§ Task item: In the records below, find the line holding "to 106.51) |" and the line holding "4.67, 5.00 us |". Set down both, with every line between them, exactly.

§ Data provided:
────────────────

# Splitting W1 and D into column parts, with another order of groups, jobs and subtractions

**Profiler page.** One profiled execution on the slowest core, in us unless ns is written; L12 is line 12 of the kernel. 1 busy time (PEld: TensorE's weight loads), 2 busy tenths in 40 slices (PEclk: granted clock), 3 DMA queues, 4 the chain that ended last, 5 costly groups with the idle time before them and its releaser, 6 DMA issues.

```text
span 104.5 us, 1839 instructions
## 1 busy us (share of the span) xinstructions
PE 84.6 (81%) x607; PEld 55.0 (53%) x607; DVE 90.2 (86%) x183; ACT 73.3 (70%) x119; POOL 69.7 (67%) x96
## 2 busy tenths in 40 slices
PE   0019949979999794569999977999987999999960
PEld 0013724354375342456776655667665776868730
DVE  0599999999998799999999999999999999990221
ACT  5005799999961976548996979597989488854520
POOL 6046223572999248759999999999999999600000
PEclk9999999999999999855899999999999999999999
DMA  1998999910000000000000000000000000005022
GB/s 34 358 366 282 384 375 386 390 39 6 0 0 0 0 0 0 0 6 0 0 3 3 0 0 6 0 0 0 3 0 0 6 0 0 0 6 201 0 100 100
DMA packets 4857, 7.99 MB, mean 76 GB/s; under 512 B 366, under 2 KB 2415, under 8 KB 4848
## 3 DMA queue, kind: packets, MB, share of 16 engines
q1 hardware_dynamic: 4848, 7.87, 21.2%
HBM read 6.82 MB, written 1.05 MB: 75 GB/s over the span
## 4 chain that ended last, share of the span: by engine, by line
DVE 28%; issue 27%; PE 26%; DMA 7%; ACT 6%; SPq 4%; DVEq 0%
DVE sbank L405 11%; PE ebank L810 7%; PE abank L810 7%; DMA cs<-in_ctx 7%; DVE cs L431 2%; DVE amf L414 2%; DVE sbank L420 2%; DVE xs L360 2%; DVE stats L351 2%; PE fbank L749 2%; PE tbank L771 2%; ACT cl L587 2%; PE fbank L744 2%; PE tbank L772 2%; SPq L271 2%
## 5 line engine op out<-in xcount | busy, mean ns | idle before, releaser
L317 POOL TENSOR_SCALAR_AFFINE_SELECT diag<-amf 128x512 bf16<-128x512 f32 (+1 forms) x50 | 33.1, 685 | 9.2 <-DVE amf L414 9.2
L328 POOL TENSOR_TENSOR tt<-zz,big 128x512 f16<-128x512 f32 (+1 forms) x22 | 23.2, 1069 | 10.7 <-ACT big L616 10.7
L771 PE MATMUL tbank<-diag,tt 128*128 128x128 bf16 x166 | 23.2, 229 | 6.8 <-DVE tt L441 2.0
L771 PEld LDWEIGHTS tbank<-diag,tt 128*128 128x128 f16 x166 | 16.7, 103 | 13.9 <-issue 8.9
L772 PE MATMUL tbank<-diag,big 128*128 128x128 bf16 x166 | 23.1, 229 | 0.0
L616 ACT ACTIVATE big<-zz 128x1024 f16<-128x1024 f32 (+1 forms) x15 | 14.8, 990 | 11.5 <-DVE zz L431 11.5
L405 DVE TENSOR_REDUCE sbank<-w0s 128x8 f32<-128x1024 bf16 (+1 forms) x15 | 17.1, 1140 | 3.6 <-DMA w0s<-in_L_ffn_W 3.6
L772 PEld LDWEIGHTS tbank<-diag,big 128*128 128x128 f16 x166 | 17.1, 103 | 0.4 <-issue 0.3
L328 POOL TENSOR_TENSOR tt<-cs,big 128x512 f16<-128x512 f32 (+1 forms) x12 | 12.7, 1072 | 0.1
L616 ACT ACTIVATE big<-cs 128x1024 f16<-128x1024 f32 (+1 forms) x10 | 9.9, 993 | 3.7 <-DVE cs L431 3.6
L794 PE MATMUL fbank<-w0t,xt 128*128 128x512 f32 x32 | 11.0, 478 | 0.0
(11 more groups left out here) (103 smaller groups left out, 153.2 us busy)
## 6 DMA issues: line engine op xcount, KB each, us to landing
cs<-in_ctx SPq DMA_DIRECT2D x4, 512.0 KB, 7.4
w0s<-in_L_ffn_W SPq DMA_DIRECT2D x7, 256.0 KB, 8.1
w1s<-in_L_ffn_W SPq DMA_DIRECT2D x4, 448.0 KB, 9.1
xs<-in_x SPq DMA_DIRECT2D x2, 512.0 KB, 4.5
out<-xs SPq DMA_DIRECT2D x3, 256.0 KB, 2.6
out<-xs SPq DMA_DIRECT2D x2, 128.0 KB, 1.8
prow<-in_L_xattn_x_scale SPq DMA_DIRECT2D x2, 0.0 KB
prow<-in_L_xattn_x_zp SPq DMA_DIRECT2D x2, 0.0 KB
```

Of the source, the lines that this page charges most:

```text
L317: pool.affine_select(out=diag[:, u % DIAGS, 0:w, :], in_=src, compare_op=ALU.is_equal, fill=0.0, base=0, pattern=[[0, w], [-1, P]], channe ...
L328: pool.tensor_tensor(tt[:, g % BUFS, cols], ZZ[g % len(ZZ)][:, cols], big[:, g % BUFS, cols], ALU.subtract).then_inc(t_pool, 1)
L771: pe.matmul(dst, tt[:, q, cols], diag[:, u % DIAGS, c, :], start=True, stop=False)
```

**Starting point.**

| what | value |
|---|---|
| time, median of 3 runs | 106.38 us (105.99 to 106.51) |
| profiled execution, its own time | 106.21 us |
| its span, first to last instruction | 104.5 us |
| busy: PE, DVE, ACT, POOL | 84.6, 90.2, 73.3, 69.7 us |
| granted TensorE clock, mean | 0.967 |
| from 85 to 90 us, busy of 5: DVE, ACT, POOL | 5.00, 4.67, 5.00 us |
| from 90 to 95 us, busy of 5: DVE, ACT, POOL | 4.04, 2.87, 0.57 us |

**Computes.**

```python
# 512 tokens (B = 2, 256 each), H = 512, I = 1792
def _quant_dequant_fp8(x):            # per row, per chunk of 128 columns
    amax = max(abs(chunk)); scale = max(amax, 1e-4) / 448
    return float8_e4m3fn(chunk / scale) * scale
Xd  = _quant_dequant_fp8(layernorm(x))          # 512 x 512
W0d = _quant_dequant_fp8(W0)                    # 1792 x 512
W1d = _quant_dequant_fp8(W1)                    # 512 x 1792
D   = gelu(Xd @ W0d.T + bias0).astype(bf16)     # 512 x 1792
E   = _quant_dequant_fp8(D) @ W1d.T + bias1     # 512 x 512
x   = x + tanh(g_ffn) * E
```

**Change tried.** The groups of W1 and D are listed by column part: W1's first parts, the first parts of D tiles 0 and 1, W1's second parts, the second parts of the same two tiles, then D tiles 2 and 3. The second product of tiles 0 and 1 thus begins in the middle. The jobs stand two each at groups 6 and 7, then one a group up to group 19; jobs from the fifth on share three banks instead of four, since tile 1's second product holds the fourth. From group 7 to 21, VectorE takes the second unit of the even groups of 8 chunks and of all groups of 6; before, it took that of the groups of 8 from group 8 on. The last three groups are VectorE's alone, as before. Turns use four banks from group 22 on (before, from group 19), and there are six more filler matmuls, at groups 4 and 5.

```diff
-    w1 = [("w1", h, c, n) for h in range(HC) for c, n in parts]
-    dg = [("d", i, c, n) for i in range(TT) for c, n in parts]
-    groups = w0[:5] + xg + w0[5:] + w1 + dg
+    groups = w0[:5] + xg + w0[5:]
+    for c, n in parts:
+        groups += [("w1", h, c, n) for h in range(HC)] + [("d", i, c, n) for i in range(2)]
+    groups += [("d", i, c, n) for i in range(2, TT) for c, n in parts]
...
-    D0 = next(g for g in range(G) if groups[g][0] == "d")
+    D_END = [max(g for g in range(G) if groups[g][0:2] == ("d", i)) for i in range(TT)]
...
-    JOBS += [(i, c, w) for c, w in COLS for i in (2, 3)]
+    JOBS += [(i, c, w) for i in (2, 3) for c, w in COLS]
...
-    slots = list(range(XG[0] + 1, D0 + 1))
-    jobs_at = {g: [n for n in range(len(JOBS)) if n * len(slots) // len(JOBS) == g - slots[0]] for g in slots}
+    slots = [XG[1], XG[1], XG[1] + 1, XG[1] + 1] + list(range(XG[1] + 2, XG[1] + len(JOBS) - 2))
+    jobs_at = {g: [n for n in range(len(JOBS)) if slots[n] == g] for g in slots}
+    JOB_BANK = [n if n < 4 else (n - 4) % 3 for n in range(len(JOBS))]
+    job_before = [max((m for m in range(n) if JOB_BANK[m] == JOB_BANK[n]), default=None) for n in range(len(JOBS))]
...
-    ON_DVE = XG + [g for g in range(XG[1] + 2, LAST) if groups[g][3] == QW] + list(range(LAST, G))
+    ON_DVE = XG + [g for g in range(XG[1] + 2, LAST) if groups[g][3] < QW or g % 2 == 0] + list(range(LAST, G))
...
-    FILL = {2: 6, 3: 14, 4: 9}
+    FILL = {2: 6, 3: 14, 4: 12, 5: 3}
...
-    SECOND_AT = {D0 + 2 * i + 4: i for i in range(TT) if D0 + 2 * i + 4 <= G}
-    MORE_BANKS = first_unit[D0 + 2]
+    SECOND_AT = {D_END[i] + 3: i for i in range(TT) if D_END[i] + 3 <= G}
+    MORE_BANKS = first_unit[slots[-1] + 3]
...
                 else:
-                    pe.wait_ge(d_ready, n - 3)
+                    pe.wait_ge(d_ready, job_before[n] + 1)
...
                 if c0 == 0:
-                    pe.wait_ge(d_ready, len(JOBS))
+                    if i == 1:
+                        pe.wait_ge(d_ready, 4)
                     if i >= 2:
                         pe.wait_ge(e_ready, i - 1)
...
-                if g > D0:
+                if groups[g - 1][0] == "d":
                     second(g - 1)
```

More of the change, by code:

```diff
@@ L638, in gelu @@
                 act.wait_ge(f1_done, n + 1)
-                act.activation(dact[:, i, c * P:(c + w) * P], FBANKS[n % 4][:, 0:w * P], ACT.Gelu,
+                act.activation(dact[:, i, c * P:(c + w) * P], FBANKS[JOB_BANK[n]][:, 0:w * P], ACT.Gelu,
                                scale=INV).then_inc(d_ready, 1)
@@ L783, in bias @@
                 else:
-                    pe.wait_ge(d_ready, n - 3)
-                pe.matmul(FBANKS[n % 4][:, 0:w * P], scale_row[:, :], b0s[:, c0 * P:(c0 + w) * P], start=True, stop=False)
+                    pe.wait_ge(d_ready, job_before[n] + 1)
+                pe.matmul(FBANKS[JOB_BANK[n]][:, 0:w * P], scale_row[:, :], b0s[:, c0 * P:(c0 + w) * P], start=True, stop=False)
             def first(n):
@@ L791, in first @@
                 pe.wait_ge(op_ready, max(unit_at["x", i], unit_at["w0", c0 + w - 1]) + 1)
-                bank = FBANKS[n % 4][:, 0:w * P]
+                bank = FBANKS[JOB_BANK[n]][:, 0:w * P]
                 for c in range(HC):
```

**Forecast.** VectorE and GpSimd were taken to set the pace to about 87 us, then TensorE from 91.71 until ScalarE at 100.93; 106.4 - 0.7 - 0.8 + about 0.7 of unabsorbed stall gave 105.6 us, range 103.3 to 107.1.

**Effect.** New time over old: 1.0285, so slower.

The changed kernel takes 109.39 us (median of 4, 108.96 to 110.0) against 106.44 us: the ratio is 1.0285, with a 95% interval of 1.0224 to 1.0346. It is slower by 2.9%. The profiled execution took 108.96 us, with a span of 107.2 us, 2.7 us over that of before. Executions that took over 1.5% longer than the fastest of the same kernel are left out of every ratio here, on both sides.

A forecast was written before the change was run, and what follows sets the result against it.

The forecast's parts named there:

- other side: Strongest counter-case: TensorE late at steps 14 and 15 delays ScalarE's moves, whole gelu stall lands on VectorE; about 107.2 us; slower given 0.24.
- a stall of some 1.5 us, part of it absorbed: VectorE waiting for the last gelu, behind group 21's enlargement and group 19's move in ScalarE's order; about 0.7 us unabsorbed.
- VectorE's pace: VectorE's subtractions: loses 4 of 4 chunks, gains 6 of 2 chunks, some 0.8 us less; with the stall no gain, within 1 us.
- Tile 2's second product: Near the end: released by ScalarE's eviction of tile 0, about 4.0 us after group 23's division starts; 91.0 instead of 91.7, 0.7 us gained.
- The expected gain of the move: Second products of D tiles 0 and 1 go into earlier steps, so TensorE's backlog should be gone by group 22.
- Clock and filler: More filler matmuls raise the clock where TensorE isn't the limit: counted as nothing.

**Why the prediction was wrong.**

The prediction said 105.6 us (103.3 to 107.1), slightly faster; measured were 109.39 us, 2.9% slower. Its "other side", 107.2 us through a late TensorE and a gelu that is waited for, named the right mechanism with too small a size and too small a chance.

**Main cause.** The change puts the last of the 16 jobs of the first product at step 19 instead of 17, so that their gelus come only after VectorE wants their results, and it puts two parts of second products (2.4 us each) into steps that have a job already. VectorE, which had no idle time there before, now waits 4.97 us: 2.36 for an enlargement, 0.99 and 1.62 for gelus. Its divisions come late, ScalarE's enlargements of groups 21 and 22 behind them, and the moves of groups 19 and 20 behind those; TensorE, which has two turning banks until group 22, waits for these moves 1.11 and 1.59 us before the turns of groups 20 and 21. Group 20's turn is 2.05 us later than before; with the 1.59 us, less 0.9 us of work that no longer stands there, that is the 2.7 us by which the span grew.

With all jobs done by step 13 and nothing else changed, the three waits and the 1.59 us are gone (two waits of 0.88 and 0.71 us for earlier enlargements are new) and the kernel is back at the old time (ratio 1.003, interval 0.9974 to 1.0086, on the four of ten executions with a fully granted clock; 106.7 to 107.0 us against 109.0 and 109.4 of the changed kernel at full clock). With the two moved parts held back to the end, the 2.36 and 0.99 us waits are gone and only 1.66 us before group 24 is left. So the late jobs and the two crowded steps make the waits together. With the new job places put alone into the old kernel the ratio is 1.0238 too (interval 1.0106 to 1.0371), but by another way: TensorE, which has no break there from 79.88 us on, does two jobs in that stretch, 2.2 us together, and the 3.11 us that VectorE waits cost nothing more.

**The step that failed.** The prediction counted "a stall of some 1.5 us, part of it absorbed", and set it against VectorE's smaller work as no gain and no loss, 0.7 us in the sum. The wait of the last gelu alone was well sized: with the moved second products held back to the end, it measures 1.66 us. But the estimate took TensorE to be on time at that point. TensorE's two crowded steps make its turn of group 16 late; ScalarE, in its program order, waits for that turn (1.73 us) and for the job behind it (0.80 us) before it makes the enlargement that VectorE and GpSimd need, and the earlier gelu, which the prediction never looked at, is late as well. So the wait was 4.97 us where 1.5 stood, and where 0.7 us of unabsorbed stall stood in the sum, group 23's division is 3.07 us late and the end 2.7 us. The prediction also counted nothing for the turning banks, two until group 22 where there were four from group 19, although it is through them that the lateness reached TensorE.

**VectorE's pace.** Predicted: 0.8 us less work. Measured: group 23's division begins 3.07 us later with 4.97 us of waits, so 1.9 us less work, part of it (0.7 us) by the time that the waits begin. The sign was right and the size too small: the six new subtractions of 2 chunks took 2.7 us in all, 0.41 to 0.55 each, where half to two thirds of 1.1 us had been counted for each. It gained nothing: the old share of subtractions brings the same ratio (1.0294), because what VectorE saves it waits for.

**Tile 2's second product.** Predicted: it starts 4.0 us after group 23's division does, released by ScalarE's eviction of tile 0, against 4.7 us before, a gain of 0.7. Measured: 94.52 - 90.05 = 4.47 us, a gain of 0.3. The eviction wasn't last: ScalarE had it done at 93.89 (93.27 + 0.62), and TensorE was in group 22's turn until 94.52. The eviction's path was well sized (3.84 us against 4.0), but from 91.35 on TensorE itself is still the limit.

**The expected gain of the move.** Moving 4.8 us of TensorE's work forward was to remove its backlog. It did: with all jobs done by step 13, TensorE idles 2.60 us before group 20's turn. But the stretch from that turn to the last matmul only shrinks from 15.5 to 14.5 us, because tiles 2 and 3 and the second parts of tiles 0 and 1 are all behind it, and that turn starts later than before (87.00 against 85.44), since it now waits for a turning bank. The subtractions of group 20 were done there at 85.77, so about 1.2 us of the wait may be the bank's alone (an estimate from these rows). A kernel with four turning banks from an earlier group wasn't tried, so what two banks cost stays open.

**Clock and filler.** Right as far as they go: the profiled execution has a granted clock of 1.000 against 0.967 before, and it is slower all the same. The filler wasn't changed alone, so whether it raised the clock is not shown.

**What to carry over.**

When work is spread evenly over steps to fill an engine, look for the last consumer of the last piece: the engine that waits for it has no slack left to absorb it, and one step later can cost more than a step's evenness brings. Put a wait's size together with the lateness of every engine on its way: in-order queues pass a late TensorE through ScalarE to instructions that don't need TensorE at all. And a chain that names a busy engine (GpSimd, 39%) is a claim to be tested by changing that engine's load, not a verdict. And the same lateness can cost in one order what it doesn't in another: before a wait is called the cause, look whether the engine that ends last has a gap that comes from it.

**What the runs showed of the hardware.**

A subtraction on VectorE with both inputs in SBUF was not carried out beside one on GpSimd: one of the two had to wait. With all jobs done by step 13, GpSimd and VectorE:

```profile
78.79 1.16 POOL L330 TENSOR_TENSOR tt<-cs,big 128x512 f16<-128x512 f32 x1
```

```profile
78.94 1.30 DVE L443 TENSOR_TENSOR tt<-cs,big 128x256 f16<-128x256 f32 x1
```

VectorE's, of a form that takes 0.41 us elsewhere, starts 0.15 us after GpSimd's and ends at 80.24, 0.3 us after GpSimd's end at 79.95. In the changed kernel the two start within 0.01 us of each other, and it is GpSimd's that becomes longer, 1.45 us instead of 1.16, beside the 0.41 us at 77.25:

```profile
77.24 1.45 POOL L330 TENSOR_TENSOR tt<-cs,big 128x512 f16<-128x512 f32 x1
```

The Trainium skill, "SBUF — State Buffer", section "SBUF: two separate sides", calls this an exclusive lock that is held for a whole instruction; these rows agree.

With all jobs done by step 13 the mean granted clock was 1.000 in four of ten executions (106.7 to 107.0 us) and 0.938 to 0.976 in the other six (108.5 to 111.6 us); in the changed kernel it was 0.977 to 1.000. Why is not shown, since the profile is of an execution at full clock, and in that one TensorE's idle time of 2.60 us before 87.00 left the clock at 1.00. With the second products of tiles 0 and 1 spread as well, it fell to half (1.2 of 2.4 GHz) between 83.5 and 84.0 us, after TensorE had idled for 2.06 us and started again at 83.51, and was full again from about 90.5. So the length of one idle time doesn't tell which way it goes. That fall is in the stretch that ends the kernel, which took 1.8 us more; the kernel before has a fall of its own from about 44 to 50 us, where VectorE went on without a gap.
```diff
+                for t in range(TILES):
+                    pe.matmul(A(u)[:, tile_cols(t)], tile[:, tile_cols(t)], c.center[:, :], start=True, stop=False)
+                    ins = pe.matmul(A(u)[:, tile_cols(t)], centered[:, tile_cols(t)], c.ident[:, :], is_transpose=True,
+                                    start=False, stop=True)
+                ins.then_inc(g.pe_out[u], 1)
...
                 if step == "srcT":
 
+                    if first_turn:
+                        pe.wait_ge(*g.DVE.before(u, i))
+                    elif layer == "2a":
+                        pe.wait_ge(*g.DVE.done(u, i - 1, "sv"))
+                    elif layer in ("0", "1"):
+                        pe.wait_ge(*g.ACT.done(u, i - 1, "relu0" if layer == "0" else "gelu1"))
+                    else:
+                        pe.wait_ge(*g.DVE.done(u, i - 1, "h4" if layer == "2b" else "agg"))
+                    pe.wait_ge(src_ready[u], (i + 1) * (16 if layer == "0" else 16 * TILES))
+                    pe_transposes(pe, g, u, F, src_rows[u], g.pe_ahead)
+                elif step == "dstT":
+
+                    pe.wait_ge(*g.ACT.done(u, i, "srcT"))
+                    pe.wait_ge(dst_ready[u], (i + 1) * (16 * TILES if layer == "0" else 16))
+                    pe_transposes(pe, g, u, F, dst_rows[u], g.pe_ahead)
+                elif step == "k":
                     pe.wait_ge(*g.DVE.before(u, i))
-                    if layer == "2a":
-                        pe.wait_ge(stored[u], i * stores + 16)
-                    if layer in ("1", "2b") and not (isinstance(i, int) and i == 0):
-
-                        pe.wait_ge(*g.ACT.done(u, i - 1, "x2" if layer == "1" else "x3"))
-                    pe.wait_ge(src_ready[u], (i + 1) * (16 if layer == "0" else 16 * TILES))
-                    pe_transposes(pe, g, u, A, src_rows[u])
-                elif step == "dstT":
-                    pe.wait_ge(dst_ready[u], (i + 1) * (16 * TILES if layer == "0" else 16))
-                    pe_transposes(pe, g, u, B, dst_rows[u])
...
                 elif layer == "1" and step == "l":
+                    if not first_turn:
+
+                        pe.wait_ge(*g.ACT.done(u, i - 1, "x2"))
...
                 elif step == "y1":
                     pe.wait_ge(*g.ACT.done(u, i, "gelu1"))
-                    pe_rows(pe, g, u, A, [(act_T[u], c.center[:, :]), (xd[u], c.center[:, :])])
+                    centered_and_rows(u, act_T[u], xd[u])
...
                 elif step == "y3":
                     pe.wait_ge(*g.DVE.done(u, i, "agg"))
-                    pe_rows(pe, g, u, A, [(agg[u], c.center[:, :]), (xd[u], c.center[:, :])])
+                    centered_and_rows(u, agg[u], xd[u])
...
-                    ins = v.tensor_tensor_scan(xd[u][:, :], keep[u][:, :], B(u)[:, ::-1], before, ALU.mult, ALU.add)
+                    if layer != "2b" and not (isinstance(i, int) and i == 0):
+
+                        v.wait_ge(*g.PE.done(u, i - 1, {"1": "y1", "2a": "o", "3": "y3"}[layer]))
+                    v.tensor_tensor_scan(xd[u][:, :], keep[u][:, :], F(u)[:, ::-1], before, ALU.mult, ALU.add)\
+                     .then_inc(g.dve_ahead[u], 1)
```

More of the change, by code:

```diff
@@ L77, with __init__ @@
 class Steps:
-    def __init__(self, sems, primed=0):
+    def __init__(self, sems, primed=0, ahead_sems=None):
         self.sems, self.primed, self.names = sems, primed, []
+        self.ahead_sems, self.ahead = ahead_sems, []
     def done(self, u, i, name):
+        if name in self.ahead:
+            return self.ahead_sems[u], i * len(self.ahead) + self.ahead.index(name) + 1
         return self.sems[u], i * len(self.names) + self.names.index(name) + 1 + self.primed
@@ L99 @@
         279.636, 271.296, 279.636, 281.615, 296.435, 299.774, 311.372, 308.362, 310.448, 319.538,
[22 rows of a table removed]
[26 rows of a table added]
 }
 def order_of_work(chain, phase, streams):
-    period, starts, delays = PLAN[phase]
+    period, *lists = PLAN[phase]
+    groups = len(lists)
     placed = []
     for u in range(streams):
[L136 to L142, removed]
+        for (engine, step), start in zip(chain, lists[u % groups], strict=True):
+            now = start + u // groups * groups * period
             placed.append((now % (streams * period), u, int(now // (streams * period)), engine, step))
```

────────────────

§ Task solution:
| time, median of 3 runs | 106.38 us (105.99 to 106.51) |
| profiled execution, its own time | 106.21 us |
| its span, first to last instruction | 104.5 us |
| busy: PE, DVE, ACT, POOL | 84.6, 90.2, 73.3, 69.7 us |
| granted TensorE clock, mean | 0.967 |
| from 85 to 90 us, busy of 5: DVE, ACT, POOL | 5.00, 4.67, 5.00 us |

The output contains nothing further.